Section 1: Parallel processing using cloud computing (40 marks)
The company you work for, a small consultancy with 40 consultants, needs to decide on its future computing strategy. The firm`s workload requires approximately 1,600 CPU-hours per consultant each month for running parallel codes. You have been asked to prepare a report recommending whether the company should invest in an on-premise HPC cluster or migrate these workloads to a major cloud provider.
Your recommendations should include:
- An analysis of the advantages and disadvantages of the different commercial providers (e.g. Azure, AWS, Google Cloud) over an onsite HPC and compared to each other for multicore workloads using batch processing. Your answer should include referenced examples.
- A comparison of the financial cost of an onsite HPC vs using cloud storage. You should include numerical examples in your comparison.
- Your recommendations to the company. This should include what platform you think they should use and why. You must justify this using the information in parts 1 and 2.
- A reference list, please use Harvard Style Referencing, you should reference everything including where you got your costs from. (https://www.scribbr.co.uk/referencing/harvard-style/)
Marks will be awarded based on the following criteria:
15 Marks: Your analysis of the different platforms Vs HPC
10 Marks: Your cost comparison
10 Marks: Your recommendations
5 Marks: Your use of references
This section should be approximately 1500 words.
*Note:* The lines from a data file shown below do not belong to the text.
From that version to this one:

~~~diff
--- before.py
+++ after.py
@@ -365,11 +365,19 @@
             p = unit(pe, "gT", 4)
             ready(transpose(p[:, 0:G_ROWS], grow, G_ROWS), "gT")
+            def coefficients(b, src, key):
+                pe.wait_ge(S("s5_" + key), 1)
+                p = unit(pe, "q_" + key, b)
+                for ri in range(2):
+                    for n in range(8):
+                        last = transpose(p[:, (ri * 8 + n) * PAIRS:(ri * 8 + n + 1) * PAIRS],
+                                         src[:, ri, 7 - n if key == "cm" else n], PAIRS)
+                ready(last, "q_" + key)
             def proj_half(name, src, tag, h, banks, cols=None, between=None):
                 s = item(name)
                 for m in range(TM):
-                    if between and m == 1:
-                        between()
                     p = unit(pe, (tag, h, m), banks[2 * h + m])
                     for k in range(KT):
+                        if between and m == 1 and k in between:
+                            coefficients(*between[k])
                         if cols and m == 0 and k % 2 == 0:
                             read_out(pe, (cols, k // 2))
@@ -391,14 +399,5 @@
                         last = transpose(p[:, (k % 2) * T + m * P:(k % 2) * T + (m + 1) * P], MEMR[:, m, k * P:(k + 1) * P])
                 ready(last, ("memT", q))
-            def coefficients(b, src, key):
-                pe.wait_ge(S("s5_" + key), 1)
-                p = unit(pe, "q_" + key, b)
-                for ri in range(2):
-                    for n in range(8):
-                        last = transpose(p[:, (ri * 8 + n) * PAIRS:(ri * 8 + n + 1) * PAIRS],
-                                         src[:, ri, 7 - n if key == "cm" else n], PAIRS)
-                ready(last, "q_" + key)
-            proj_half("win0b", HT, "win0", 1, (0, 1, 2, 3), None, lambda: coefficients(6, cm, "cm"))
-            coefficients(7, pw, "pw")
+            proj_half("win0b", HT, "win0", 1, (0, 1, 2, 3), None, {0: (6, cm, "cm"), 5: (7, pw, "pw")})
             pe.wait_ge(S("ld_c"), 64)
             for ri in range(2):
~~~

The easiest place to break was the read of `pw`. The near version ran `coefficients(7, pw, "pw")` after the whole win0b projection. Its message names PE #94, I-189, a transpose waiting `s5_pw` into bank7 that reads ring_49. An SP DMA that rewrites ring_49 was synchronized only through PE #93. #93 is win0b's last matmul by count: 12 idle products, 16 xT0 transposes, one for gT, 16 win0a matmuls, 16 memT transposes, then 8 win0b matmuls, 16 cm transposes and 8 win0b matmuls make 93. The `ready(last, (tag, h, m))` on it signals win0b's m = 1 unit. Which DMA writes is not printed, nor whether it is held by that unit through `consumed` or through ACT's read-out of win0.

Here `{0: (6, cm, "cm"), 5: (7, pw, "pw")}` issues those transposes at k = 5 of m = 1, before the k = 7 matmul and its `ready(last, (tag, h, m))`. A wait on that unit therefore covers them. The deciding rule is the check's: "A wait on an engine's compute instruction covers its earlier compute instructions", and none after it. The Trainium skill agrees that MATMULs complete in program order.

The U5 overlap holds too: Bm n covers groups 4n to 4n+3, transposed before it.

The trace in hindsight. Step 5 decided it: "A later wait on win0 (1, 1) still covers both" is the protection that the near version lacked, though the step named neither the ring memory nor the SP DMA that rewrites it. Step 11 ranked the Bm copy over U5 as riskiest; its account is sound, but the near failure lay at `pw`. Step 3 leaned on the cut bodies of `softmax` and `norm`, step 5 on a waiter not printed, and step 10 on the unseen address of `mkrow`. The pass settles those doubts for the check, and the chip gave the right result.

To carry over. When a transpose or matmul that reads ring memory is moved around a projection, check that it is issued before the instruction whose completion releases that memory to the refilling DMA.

Section 2: Parallel Programming Exercise (60 Marks)
To complete this assignment you will need the source code provided at the following URL.
https://moodlecurrent.gre.ac.uk/mod/resource/view.php?id=2163909
You are provided with a C program code (called jacobi2d.c) that solves a rectangular 2 dimensional heat conductivity problem using the Jacobi iterative method.
This code can be compiled and linked to produce a executable file called jacobiSerial by using the following commands:
gcc jacobi2d.c –o jacobiSerial.out
To run the executable type in the executable name: ./jacobiSerial.out
In addition to your PDF report, your final ZIP archive submission must contain all the source code implemented in this section. The code should be clean, and well-commented and include:
- Your final serial implementation from Part 1
- Your final parallel implementation from Part 2
- The SLURM submission script used for Part 3
Compile and execute the codes using the University HPC. Note this is a shared resource with a queue may become busy near the hand in date so make sure you give plenty of time to run your code and don’t leave it to the last minute. If you are unsure how to use the HPC please check the lab notes and the instructions on Moodle.
Please ensure you follow these steps carefully and with the code provided, work based on other Jacobi codes will not be marked and will receive a grade of 1.
Step 1 (20 Marks)
You are required to modify the code with boundary conditions set at top 10°C, bottom 10°C, left 25°C and right 40°C. This should be tested by running the code with a range of problem sizes. To do this you are required to modify the codes to:
- Reflect the boundary conditions described above
- Record the run-time of your code under a range of problem sizes greater than 100×100 using different levels of compiler optimization. Only include the wall clock time for the main execution loop.
- You will need to stop the results from printing if you are to obtain realistic measurements of the execution time. Make this configurable with a command line argument in jacobi.c and update the SLURM script accordingly.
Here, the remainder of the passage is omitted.